The purpose of `Cont` is getting rid of all the explicit `\k -> k ...` you would have to introduce manually, much like `State` takes care of dragging along the `\s -> ...` explicitly. `Cont` itself is simply a wrapper around the type signature of a continuation like above in the Pythagoras example; note that `square` took a parameter to produce a continuation, so it had an additional `a ->`.

`newtype Cont r a = Cont { (>>-) :: (a -> r) -> r }`

Usually, the operator `>>-` would be called `runCont`, but it turns out that using it infix makes for some very readable notation, as long as we keep in mind that

`(>>-) :: Cont r a -> (a -> r) -> r`

We will now be building our way up to the `Monad` instance, defining `Functor` and `Applicative` on the way.

### Functor

The Functor instance is probably the most important one you have to learn for `Cont`: once you understand it, `Applicative` and `Monad` will come naturally. I was very surprised myself once I realized this.
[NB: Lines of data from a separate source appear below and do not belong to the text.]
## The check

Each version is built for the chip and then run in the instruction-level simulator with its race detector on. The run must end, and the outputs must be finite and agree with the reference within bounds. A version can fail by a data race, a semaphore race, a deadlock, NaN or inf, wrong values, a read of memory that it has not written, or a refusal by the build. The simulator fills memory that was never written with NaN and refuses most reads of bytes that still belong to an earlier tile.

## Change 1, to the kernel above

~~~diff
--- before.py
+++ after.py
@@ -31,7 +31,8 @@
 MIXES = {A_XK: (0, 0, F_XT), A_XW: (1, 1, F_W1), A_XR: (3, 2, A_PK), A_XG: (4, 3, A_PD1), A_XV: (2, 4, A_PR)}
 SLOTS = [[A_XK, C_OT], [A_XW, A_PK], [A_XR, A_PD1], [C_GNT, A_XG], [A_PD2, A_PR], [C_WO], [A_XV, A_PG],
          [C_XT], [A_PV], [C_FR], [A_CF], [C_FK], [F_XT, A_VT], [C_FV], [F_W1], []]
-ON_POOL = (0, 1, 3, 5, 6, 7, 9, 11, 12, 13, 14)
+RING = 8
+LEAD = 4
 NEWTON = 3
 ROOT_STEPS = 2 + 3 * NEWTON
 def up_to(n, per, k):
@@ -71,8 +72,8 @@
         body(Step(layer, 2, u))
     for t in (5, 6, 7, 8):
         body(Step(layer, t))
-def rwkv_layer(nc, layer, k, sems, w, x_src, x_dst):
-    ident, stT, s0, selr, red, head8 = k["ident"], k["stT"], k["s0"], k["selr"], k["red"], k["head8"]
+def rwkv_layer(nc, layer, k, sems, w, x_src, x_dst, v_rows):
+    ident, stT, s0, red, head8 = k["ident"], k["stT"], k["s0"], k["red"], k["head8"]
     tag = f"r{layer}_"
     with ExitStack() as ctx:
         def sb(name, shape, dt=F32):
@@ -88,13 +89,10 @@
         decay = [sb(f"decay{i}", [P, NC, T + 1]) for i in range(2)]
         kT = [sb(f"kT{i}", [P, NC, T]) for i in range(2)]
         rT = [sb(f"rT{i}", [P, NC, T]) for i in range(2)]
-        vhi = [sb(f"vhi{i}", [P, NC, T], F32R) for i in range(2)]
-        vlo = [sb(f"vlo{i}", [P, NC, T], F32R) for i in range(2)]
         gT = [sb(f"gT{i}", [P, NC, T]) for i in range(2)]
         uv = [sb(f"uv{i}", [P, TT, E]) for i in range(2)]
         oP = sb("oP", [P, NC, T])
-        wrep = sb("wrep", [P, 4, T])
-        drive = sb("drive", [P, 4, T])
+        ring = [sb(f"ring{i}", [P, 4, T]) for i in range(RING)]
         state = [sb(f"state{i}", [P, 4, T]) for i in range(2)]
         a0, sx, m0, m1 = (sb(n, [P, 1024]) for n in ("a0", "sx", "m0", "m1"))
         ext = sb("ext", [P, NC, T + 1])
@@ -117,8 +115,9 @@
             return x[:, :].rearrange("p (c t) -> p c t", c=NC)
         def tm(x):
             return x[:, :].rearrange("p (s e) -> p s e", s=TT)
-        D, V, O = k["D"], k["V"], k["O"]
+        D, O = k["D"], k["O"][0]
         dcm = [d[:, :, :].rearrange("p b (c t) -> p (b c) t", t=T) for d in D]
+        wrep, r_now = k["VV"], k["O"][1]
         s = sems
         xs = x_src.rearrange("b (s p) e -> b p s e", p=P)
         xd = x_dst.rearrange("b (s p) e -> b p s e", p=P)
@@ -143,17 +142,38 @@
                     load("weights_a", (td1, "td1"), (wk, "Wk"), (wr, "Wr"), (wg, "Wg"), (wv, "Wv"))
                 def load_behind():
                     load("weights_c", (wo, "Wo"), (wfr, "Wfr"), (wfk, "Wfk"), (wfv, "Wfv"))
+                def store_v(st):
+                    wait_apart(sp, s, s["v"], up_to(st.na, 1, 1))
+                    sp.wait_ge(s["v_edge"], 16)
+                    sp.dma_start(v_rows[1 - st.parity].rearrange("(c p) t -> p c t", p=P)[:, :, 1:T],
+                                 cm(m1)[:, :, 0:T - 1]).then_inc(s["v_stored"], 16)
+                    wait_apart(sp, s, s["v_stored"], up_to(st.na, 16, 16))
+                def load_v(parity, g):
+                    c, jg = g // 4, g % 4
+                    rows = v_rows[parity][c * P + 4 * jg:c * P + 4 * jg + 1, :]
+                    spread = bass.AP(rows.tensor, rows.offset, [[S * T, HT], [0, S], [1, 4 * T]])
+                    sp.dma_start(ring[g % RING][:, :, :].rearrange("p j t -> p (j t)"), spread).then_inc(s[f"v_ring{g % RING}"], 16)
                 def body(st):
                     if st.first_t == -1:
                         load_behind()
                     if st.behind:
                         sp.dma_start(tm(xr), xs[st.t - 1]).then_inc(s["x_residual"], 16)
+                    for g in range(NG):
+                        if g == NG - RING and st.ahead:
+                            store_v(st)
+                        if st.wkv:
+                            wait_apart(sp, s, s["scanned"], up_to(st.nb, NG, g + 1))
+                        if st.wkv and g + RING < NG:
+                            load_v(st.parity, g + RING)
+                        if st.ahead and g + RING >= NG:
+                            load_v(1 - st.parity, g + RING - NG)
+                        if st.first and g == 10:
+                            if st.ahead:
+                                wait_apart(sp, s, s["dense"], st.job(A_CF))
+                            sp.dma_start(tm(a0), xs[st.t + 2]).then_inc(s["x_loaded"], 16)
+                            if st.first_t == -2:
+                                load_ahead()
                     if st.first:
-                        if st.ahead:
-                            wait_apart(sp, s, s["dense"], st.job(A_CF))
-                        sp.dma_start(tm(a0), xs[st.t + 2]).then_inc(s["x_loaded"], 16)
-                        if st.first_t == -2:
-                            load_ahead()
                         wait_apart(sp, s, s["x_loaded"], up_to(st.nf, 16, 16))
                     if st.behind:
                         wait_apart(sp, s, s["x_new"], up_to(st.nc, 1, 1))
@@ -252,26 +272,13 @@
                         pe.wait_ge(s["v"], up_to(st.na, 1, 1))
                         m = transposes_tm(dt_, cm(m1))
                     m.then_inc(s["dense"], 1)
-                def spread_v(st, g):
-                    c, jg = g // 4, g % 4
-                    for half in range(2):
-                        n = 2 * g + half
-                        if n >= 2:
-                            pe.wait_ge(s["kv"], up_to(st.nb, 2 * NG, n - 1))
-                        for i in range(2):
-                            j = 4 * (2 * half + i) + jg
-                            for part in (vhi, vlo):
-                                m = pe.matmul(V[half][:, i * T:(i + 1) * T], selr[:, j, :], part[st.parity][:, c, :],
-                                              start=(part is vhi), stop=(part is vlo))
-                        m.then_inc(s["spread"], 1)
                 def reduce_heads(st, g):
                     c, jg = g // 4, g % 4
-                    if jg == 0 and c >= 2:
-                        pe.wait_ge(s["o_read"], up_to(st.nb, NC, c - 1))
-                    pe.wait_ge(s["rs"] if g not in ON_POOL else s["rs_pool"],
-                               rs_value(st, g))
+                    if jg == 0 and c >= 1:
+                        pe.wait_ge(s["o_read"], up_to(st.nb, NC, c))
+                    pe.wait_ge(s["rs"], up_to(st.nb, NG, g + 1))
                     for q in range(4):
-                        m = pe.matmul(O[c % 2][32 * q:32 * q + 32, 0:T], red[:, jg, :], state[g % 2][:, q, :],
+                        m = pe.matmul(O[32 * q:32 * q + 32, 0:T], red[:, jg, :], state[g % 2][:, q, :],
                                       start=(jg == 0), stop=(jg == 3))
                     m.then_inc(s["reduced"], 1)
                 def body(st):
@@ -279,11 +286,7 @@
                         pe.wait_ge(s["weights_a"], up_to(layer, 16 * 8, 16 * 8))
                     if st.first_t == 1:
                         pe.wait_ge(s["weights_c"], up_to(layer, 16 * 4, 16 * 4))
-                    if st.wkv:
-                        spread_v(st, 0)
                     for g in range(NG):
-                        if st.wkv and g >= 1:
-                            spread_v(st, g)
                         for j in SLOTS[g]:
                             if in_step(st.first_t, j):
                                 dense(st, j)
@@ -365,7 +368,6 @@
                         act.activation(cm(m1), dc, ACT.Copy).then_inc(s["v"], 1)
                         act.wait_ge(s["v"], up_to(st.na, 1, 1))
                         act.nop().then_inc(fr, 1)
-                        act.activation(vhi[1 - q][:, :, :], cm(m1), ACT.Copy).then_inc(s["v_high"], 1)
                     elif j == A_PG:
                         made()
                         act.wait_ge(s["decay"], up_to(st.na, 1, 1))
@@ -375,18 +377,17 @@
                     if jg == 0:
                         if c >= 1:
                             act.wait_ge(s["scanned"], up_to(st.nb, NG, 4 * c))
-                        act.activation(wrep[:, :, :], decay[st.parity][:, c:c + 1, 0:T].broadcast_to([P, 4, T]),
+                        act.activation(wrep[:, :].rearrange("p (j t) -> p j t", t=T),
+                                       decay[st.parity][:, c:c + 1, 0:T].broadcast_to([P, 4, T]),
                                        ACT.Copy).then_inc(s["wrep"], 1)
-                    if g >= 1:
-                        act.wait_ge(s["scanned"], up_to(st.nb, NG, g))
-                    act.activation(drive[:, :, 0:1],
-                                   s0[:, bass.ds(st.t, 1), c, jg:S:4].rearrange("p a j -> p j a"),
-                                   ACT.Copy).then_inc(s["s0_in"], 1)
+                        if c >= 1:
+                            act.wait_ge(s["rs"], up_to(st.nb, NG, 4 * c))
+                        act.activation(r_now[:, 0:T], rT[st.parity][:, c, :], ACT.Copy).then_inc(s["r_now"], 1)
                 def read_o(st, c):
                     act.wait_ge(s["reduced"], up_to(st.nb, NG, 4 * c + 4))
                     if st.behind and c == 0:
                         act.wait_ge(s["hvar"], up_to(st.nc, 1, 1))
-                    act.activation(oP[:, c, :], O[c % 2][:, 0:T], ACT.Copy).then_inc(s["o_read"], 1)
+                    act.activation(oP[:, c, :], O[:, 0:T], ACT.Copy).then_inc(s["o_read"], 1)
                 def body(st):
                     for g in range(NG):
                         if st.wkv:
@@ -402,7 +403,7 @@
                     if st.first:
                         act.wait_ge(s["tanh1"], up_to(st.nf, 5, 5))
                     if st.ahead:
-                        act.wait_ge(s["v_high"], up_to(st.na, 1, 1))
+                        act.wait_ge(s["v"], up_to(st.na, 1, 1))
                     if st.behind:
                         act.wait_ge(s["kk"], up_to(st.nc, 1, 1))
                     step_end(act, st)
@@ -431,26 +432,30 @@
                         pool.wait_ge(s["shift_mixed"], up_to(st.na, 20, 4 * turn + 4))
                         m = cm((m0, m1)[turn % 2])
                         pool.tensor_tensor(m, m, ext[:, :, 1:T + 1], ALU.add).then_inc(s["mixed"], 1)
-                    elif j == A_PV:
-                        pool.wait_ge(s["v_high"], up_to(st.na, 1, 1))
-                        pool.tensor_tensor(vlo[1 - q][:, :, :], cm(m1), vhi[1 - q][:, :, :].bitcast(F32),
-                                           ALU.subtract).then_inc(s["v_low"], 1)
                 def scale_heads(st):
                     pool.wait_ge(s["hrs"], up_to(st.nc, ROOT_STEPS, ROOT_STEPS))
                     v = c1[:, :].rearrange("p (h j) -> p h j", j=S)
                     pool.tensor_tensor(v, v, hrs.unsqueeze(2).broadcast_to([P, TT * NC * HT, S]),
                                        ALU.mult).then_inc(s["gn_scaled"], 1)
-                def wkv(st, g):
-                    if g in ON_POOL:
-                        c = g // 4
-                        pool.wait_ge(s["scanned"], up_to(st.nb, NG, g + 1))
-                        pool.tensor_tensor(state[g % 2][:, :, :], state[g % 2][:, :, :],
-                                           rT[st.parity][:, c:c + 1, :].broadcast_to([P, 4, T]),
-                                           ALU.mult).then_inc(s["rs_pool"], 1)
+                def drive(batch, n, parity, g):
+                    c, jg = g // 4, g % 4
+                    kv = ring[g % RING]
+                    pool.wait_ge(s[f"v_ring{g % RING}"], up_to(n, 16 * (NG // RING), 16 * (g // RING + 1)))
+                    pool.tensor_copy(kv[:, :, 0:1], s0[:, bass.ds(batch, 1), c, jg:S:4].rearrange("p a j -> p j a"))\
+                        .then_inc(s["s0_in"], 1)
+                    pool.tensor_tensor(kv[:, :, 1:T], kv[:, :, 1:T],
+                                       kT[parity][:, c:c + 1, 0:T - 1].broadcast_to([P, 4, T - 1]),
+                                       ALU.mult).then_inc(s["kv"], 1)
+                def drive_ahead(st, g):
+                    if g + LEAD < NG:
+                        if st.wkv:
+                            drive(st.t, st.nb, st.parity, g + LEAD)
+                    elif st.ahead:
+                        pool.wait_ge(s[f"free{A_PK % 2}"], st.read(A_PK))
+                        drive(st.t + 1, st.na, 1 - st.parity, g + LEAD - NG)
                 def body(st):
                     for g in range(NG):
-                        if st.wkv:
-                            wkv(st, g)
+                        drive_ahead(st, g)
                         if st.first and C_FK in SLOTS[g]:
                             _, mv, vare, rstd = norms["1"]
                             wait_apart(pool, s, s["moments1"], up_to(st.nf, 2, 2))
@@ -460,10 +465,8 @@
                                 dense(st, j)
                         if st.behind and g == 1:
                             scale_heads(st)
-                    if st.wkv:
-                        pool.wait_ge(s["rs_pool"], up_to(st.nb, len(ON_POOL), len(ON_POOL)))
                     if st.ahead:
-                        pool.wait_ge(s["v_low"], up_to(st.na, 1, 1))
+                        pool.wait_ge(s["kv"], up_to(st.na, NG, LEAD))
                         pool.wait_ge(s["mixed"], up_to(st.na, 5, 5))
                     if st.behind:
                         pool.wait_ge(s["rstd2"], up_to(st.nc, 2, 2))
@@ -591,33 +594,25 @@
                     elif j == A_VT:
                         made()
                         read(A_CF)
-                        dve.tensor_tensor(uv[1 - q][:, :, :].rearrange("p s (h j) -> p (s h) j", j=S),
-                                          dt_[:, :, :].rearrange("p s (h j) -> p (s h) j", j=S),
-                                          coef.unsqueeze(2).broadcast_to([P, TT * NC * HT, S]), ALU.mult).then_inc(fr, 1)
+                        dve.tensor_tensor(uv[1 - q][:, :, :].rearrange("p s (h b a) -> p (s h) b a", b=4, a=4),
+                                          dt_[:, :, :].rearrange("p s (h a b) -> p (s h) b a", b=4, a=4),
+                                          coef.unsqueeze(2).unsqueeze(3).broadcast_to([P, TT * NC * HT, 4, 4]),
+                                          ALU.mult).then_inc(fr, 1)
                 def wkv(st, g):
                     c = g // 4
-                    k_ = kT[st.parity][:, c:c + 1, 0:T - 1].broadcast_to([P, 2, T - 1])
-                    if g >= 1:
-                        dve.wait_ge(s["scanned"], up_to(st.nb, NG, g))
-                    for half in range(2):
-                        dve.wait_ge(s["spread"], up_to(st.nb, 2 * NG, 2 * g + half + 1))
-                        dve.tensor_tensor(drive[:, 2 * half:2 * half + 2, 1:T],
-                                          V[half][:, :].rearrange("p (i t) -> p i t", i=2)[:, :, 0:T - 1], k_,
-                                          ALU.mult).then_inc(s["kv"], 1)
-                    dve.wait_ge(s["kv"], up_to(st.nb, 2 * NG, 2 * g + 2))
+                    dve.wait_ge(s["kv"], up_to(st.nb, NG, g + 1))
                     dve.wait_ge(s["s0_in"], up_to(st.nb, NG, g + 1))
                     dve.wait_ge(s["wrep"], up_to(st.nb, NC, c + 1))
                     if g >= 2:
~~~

We'll be constructing the `Functor` based on the unwrap-apply-wrap idea. The box picture of certain Haskell types might sometimes be awkward, but for certain computations it's a helpful model nevertheless. So for a `Functor` instance, what we want to do to get `fmap :: (a -> b) -> Cont r a -> Cont r b` is:

1. Extract the value of type `a` out of the `Cont` we're given.
2. Apply the function `f` to that value, yielding a new value of type `b`.
3. Wrap this value in a `Cont` again.

The hardest part is the first one, I believe. But let's start simple: by writing as much as we know down. We know that we want a `Cont` again in the end, so the code will look like this:

`fmap f cx = Cont ...`

Because of `Cont`s type `((a -> r) -> r) -> Cont r a`, we can see that the argument given to `Cont` is of type `(a -> r) -> r`. The `a -> r` part of that can be bound to a value named `k`:

`fmap f cx = Cont \$ \k -> ...`

Now let's tackle the first problem: extracting a value `x :: a` out of the given `cx :: Cont r a`. Remember the pythagoras example from above, where instead of returning values they were provided to us as a lambda parameter? That's exactly what happens here again.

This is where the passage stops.